Here we produce these plots for the first five respondents. Each illustrates something important in the shapes of these curves.

TestGardener::Hfuns.plot(theta, WfdList, U, plotindex=1:5)

# theta 1 . Press [enter] to continue

# theta 2 . Press [enter] to continue

# theta 3 . Press [enter] to continue

# theta 4 . Press [enter] to continue

# theta 5 . Press [enter] to continue

Respondent 1 (ratings: 1 0 0 0 0 0 0 0 0 0 0 0 0) is clearly virtually free of distress, having all ratings 0 except for a single rating of 1 for the first question, since curve H has a unique global minimum just next to 0.

Respondent 2 (2 2 1 0 0 1 1 1 1 1 3 0 0) is unquestionably in some distress, with a clear minimum at a score index value of about 85.

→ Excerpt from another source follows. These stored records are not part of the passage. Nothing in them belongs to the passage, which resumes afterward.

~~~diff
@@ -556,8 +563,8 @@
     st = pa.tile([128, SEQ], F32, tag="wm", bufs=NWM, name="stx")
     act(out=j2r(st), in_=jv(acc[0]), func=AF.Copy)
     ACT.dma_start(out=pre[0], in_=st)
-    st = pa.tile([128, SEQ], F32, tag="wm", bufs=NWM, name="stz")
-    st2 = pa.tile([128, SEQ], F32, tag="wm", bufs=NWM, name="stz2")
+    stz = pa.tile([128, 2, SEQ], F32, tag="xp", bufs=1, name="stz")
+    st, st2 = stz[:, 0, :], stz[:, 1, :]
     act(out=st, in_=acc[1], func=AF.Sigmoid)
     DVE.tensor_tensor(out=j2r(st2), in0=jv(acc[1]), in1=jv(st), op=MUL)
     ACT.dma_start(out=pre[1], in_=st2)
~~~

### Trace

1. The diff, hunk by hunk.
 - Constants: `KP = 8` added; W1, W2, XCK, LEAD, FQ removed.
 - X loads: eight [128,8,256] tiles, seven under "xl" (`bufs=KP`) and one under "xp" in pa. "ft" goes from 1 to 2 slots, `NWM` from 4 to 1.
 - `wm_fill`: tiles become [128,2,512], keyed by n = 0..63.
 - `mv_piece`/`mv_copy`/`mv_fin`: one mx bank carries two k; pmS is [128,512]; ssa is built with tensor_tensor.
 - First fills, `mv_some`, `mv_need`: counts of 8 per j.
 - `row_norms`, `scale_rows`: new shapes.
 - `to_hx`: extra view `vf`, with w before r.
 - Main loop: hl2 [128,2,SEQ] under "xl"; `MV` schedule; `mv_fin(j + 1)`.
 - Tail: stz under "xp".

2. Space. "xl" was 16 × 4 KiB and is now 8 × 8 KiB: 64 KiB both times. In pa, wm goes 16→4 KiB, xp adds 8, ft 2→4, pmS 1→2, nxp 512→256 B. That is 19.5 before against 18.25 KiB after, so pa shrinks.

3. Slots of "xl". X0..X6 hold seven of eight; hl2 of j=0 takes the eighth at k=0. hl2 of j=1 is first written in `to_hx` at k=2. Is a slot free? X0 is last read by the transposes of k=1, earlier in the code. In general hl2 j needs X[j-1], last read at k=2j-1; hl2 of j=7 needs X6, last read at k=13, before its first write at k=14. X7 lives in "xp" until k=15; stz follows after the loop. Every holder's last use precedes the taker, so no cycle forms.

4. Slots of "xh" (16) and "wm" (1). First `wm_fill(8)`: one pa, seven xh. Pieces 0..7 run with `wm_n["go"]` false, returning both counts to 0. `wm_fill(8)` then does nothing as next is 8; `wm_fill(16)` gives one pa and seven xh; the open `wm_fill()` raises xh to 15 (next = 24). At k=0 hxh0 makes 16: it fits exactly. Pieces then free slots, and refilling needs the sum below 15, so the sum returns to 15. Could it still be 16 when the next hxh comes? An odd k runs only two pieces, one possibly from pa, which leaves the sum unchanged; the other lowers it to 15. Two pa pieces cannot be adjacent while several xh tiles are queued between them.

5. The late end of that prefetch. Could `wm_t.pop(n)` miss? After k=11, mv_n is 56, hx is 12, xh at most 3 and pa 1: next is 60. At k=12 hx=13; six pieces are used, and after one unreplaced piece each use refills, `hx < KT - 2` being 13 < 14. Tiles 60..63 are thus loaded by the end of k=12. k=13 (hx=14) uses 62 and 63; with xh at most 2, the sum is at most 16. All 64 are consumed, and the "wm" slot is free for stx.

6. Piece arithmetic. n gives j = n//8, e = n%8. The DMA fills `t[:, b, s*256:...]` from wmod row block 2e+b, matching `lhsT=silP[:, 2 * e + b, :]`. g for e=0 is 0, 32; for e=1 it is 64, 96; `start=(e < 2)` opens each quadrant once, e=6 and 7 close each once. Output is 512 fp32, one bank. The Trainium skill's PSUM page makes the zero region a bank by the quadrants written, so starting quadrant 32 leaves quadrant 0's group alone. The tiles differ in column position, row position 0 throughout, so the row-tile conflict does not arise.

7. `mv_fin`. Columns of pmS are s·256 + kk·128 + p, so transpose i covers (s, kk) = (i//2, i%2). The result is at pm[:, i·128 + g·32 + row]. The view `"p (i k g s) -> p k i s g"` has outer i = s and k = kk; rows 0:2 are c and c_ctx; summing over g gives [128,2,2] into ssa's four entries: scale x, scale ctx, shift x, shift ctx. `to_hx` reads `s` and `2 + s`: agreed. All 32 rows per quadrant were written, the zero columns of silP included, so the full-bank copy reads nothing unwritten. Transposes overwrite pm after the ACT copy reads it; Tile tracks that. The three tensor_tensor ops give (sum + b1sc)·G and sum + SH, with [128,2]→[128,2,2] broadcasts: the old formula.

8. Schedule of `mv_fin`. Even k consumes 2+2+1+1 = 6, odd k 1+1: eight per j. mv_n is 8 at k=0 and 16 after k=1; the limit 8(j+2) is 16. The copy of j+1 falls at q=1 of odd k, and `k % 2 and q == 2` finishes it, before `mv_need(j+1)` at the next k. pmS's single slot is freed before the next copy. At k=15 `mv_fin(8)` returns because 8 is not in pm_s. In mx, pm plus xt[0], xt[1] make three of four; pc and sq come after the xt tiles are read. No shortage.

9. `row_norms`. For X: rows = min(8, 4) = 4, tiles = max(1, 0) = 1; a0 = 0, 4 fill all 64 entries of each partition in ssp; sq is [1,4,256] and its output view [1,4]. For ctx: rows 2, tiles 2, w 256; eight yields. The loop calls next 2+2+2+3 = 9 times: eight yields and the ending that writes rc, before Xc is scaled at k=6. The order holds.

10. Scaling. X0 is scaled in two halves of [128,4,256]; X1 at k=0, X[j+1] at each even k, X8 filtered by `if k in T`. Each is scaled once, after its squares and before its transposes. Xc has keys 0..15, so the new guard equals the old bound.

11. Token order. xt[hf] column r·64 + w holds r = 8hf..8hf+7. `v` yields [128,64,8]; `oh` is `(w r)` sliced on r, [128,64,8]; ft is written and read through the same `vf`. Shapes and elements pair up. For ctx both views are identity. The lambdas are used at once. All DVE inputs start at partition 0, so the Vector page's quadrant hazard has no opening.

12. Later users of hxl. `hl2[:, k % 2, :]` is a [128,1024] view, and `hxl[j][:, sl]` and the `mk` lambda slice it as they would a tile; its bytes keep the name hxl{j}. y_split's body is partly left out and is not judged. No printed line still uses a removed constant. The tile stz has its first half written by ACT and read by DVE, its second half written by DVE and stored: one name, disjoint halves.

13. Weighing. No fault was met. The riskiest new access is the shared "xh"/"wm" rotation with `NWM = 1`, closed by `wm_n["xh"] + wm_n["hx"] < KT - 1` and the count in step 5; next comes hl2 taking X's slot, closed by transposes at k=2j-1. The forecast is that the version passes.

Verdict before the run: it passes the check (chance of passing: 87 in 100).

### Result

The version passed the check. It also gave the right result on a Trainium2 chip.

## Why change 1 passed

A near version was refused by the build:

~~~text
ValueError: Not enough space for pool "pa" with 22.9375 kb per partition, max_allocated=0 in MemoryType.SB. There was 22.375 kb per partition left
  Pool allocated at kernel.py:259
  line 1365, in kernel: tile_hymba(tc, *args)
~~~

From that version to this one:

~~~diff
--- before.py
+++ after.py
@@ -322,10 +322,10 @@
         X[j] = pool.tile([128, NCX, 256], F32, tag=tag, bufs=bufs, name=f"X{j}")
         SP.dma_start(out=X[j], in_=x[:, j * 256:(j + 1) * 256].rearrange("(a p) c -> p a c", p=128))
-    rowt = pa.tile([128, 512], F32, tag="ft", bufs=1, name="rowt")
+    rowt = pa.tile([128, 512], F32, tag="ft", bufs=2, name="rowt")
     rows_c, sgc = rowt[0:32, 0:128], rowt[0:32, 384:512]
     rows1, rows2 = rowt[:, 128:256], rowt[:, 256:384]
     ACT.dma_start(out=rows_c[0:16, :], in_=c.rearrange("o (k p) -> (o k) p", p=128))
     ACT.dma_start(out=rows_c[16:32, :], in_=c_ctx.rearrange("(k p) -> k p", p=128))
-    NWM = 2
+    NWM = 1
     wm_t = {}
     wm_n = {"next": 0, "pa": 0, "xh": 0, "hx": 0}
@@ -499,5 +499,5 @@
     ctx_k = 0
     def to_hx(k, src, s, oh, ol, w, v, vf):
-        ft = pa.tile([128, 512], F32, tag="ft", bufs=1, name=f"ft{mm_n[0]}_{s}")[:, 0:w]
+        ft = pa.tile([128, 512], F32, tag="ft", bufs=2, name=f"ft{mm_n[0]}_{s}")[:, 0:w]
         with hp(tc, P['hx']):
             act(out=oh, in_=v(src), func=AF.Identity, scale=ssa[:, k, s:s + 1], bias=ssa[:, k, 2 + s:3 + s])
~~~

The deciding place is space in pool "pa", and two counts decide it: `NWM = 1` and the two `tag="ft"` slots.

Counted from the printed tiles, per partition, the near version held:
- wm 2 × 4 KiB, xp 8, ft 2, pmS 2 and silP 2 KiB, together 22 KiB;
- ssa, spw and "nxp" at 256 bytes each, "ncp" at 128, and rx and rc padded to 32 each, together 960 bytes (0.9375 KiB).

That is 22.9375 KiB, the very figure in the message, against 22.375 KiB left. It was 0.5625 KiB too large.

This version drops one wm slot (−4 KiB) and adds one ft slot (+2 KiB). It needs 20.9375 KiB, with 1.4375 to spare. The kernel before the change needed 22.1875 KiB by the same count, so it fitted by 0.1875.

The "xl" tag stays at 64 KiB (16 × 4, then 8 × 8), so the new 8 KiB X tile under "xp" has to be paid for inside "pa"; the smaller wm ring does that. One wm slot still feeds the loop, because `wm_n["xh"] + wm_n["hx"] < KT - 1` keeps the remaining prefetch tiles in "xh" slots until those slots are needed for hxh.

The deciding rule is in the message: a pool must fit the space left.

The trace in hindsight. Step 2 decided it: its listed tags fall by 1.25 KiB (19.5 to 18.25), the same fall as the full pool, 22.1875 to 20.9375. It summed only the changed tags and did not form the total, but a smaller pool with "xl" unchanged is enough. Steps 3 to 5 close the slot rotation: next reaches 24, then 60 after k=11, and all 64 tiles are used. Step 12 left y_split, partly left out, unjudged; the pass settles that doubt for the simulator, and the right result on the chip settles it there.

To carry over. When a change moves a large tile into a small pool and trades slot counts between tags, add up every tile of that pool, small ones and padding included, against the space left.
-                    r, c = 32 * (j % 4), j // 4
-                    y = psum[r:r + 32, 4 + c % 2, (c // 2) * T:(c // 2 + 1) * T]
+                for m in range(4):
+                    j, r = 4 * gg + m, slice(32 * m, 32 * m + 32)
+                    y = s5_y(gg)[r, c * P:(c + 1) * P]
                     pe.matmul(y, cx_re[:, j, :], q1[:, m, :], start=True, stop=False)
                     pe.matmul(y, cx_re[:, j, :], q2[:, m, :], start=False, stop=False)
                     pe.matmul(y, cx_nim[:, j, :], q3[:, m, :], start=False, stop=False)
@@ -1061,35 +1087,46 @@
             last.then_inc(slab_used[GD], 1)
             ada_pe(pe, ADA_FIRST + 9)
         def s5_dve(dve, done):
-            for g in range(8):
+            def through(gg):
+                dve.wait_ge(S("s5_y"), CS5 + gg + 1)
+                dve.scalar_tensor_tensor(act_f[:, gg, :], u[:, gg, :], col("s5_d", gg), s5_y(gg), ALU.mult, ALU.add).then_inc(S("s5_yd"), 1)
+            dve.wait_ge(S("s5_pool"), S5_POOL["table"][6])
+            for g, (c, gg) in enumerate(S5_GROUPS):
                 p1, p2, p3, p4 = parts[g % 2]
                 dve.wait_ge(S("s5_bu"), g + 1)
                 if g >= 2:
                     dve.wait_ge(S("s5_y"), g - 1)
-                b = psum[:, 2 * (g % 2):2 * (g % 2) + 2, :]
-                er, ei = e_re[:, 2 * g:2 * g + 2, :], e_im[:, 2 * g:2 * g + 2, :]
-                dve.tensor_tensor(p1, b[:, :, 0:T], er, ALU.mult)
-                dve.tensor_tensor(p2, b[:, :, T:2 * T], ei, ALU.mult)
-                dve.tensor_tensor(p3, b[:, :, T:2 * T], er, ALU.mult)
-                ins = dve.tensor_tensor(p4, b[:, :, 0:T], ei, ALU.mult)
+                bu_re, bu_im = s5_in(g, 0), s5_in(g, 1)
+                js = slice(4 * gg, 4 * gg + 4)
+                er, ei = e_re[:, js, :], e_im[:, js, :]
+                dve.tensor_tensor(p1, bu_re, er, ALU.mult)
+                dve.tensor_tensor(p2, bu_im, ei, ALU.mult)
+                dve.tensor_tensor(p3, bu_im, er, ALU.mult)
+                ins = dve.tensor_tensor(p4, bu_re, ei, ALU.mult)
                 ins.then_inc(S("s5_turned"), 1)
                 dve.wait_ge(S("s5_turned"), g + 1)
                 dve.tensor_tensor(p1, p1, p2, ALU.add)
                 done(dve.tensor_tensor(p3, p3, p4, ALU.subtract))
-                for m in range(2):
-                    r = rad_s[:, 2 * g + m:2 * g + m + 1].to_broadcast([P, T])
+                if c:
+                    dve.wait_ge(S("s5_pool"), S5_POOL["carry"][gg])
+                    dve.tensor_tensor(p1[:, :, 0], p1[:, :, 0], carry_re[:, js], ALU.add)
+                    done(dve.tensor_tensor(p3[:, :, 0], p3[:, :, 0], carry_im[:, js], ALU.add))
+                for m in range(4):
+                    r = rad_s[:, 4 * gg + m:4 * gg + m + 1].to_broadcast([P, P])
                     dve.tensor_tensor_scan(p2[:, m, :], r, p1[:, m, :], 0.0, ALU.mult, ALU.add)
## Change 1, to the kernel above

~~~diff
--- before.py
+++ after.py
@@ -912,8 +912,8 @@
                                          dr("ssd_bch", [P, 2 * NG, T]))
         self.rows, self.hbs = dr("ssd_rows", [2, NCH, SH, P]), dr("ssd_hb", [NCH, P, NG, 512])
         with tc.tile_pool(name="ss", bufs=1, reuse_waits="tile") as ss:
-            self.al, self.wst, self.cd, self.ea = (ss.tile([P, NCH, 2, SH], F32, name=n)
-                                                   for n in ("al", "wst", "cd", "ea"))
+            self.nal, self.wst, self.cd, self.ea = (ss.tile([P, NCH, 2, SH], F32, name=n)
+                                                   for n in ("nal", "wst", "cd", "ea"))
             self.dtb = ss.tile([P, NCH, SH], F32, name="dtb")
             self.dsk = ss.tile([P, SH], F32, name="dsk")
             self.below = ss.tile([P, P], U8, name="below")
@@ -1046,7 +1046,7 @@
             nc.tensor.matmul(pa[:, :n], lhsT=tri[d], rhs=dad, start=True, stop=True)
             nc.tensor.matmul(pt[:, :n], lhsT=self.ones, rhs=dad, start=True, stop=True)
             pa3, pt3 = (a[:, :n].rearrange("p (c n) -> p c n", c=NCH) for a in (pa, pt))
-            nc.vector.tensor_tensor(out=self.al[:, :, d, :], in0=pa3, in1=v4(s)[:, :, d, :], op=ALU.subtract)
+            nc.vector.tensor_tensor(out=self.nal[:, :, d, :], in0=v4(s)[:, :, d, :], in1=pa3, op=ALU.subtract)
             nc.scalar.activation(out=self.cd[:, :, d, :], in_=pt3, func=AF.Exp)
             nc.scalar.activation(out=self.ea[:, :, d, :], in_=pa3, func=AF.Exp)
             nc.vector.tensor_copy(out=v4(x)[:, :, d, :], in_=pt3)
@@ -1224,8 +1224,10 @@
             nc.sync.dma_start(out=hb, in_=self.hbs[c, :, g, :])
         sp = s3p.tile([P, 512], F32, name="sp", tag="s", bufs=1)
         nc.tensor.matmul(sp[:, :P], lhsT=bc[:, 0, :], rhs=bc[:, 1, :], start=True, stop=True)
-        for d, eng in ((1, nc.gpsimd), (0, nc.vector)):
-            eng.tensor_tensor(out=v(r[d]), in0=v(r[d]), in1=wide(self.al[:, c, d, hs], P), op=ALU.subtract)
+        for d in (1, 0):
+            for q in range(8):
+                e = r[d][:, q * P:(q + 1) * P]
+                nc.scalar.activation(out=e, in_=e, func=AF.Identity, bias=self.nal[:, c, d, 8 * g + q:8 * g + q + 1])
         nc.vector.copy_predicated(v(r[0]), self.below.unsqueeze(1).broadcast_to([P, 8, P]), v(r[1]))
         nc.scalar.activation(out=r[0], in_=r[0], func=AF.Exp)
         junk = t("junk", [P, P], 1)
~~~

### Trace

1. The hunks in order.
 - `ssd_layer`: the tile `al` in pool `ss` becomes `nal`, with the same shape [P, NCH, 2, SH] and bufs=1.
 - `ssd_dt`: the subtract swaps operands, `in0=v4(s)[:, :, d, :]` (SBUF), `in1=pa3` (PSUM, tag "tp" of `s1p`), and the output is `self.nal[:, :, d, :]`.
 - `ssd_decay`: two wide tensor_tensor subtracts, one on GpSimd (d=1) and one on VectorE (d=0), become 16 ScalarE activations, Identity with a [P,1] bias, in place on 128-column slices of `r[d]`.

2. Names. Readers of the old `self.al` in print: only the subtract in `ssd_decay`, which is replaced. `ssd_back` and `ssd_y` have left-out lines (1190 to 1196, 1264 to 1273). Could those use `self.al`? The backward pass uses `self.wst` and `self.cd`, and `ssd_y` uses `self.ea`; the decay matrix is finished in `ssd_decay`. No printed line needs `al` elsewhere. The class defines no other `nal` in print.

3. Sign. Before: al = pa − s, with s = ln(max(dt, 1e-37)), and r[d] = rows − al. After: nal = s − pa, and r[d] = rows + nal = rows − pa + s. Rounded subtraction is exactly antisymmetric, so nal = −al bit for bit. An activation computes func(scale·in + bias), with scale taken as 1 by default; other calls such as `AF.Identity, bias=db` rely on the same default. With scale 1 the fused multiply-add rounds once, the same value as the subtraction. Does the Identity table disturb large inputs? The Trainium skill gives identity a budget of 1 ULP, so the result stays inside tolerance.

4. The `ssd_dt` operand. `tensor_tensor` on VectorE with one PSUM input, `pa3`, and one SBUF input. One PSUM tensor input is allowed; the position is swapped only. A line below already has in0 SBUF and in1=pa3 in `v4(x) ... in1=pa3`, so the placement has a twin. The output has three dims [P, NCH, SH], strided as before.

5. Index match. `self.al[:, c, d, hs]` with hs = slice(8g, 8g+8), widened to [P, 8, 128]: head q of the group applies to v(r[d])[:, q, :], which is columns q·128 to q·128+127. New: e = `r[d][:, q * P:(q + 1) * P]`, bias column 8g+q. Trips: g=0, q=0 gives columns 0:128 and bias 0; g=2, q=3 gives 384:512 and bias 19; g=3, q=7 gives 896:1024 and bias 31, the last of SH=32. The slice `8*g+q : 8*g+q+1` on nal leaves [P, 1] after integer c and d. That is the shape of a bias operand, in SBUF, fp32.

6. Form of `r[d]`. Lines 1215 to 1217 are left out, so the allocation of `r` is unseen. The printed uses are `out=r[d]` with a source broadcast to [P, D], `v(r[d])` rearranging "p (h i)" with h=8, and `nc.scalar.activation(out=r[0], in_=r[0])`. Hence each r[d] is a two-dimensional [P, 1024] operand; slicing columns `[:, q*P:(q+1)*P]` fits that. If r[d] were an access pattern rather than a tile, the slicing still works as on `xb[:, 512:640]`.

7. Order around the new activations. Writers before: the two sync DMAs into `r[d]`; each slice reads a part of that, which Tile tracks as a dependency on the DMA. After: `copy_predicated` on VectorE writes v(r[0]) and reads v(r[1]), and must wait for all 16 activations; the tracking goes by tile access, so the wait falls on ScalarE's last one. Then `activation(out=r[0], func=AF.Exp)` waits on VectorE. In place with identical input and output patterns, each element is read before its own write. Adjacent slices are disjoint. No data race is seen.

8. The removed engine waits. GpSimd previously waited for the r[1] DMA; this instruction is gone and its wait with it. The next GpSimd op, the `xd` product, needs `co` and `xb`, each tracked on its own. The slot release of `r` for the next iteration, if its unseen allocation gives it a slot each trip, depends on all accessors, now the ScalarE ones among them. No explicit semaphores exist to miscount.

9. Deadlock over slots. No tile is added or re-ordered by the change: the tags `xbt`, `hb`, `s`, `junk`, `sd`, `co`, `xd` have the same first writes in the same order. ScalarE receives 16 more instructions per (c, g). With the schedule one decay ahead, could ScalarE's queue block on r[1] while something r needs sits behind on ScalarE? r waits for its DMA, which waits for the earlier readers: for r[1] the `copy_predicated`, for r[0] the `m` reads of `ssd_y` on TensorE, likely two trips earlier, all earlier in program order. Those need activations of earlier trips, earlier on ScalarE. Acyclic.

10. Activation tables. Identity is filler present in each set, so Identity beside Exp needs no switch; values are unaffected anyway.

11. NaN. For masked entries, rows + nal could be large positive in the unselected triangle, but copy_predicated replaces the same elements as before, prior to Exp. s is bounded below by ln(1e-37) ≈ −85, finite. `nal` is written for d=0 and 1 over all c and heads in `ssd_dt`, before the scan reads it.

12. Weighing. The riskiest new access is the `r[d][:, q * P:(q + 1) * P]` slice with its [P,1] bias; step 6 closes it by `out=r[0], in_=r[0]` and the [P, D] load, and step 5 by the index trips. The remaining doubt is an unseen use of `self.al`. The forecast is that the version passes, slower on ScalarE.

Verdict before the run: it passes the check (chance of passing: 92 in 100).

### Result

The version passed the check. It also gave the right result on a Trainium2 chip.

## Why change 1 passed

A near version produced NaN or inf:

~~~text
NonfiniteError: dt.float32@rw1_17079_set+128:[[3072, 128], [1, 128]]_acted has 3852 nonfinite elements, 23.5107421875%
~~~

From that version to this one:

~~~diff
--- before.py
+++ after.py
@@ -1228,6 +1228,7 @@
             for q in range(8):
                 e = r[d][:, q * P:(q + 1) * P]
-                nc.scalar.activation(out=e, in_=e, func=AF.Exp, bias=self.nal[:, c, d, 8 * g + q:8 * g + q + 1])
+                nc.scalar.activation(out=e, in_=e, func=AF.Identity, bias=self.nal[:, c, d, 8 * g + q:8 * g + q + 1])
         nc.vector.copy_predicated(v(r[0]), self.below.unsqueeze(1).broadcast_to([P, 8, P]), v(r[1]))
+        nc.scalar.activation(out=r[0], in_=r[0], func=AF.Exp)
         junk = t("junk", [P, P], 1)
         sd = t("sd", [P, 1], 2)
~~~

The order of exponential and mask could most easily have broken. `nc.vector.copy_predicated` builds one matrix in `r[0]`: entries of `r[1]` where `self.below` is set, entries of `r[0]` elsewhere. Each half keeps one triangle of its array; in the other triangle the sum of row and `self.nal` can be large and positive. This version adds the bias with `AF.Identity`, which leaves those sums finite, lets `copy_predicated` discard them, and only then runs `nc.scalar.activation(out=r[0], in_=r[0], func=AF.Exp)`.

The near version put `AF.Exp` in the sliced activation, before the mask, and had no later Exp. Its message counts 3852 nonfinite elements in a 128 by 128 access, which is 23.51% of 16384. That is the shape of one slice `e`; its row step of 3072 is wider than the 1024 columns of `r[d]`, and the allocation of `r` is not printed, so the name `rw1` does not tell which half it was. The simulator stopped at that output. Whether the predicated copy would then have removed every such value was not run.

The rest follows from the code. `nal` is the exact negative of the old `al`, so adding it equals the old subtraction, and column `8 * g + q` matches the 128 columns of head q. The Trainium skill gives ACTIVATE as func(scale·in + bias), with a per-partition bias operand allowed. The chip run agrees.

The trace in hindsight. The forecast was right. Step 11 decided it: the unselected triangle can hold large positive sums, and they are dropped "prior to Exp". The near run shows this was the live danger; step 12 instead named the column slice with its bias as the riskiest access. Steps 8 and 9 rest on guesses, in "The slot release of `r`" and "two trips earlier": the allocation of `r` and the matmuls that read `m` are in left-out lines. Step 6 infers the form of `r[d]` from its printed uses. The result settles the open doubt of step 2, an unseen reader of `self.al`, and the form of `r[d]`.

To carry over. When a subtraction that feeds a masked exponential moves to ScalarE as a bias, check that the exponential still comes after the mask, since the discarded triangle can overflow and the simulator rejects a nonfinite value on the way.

Respondent 3 (4 3 2 0 0 1 1 2 3 2 4 3 1) is, effectively, off the chart, with a minimum value very nearly at the upper boundary.

Respondent 4 (0 0 0 0 1 1 0 1 0 0 1 0 0) presents two minimum values, of which the first is exactly on the boundary value 0. The fact that the slope of the curve is still going down at 0 and the second derivative is strongly positive indicates that the best minimum location is indeed 0.

Respondent 5 (1 2 0 2 0 0 0 1 1 3 1 1 0) has two minimum locations, both at higher levels of distress. Our estimated score index value at 66.8 satisfies the criteria, but so does the even lower minimum at about 82. It can justly be argued that TestGardener underestimated the distress level in this case.